Visualization and Filters¶
In elasticity problems one often wants to see the material stress, which is obtained by a formula that combines the derivatives of the two displacement components. Hermes implements postprocessing through Filters. Filter is a special class which takes up to three Solutions, performs some computation and in the end acts as another Solution (which can be visualized, passed into another Filter, passed into a weak form, etc.). More advanced usage of Filters will be discussed later. In elasticity examples we typically use the predefined VonMisesFilter:
VonMisesFilter stress(Tuple<MeshFunction*>(u_sln, v_sln), lambda, mu);
view.show_mesh(false);
view.show(&stress, HERMES_EPS_HIGH);
Flags HERMES_EPS_LOW, HERMES_EPS_NORMAL, and HERMES_EPS_HIGH¶
The second line tells Hermes not to display mesh edges. The second parameter of show() is the visualization accuracy. It can have the values HERMES_EPS_LOW, HERMES_EPS_NORMAL (default) and HERMES_EPS_HIGH. This parameter influences the number of linear triangles that Hermes uses to approximate higher-order polynomial solutions within finite elements. Using linear triangles is required by OpenGL, so Hermes at least performs automatic adaptivity to reduce their number to a minimum. The above parameters are used to set the accuracy of this piecewise-linear approximation.

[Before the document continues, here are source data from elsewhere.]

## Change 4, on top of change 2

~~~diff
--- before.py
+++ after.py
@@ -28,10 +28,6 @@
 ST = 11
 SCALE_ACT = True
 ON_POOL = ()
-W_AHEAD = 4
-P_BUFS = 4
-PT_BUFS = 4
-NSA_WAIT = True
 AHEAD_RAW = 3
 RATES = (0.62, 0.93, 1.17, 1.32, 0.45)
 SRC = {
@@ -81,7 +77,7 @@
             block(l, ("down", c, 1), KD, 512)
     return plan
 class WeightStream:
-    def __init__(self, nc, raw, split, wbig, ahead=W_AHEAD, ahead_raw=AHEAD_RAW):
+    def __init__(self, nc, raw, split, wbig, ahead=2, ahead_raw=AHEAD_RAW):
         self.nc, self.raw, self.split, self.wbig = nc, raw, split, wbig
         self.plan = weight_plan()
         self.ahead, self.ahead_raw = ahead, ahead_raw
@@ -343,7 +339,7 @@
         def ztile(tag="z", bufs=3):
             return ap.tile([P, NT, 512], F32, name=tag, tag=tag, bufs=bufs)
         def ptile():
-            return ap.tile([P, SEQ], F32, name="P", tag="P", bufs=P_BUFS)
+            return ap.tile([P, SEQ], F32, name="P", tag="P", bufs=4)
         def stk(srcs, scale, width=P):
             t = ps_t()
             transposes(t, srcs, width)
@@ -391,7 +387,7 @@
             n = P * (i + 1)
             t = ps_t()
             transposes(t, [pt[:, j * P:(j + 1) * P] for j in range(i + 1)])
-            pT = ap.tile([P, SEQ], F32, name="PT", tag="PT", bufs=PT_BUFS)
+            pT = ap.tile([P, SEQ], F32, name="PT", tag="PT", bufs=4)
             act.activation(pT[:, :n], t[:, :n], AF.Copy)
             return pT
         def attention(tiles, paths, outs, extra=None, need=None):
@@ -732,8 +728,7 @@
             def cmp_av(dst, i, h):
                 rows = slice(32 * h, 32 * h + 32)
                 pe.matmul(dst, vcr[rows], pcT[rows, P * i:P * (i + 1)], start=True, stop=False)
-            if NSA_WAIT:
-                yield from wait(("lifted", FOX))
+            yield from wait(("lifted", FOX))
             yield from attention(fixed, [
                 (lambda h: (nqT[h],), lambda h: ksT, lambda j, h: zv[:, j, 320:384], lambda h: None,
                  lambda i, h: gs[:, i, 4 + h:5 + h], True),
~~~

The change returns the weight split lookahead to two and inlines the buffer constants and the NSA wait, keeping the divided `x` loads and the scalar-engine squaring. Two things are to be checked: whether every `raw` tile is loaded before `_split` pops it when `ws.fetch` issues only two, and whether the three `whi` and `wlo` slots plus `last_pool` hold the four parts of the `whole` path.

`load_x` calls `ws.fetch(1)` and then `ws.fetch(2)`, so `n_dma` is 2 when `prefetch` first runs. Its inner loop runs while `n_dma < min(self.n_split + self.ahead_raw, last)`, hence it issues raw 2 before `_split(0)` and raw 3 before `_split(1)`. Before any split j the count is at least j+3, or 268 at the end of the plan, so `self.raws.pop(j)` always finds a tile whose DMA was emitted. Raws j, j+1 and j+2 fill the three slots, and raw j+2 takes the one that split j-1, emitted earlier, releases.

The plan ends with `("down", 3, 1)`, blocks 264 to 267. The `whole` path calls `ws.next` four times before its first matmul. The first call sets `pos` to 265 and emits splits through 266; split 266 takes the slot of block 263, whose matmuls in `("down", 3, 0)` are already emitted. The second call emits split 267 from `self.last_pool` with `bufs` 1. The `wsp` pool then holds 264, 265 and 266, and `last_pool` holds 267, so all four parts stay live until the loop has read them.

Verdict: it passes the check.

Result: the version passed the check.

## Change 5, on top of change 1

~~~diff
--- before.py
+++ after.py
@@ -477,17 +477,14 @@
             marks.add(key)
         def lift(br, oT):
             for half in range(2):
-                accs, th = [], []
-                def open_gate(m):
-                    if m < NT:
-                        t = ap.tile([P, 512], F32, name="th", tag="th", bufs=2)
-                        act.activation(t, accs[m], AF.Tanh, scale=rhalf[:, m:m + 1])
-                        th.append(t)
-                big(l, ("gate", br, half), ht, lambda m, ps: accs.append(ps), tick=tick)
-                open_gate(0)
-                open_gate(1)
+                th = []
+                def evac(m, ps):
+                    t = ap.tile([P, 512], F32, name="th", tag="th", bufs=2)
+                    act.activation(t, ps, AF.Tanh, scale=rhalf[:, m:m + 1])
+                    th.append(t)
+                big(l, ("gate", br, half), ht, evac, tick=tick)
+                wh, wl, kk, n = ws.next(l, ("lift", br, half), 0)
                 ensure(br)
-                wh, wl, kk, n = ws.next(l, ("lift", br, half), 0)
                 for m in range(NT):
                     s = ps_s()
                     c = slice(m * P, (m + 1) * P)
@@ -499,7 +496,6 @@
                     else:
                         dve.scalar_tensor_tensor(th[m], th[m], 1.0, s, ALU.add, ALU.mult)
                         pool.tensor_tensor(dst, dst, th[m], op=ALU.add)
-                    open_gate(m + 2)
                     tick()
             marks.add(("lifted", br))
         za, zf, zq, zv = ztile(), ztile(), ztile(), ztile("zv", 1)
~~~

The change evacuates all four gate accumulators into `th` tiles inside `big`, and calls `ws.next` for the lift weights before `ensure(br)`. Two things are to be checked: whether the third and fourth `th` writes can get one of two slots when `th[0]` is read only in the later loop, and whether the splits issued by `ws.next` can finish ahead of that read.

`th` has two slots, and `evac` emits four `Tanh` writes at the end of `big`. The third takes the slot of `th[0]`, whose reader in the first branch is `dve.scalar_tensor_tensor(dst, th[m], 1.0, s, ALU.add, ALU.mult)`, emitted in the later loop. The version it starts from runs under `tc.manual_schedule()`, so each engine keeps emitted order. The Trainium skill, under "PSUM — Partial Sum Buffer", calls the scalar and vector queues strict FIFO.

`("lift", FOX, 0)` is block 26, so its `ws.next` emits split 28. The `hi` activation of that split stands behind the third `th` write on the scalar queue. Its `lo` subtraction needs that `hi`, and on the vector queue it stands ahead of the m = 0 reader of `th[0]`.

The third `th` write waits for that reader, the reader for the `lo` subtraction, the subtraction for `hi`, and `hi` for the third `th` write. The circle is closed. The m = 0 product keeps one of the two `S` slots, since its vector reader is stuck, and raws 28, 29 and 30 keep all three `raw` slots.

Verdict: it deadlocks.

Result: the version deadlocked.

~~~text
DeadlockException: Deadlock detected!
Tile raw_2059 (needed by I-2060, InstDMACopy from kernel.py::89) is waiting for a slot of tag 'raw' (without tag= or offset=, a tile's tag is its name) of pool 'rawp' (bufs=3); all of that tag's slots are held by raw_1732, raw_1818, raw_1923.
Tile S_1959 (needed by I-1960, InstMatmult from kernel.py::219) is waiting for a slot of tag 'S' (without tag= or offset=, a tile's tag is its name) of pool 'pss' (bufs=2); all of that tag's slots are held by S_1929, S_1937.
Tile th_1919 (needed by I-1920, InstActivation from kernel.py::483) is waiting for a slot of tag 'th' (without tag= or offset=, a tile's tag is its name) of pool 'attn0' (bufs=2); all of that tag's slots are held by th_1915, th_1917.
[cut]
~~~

The method show() has an optional third parameter to indicate whether function values or partial derivatives should be displayed. For example, HERMES_FN_VAL_0 stands for the function value of solution component 0 (first solution component which in this case is the VonMises stress). HERMES_FN_VAL_1 would mean the function value of the second solution component (relevant for vector-valued Hcurl or Hdiv elements only), HERMES_FN_DX_0 means the x-derivative of the first solution component, etc.
Visualizing deformed computational domain (in elasticity)¶
Finally, in elasticity problems it may be desirable to deform the computational domain according to the calculated displacements. The method View::show() has additional three optional parameters for this:
VonMisesFilter stress(Tuple<MeshFunction*>(&u_sln, &v_sln), lambda, mu);
view.show(&stress, HERMES_EPS_HIGH, HERMES_FN_VAL_0, &u_sln, &v_sln, 1.5e5);
Here the fourth and fifth parameters are the displacement components used to distort the domain geometry, and the sixth parameter is a scaling factor to multiply the displacements. Of course, the color map still shows the Von Mises stress as before.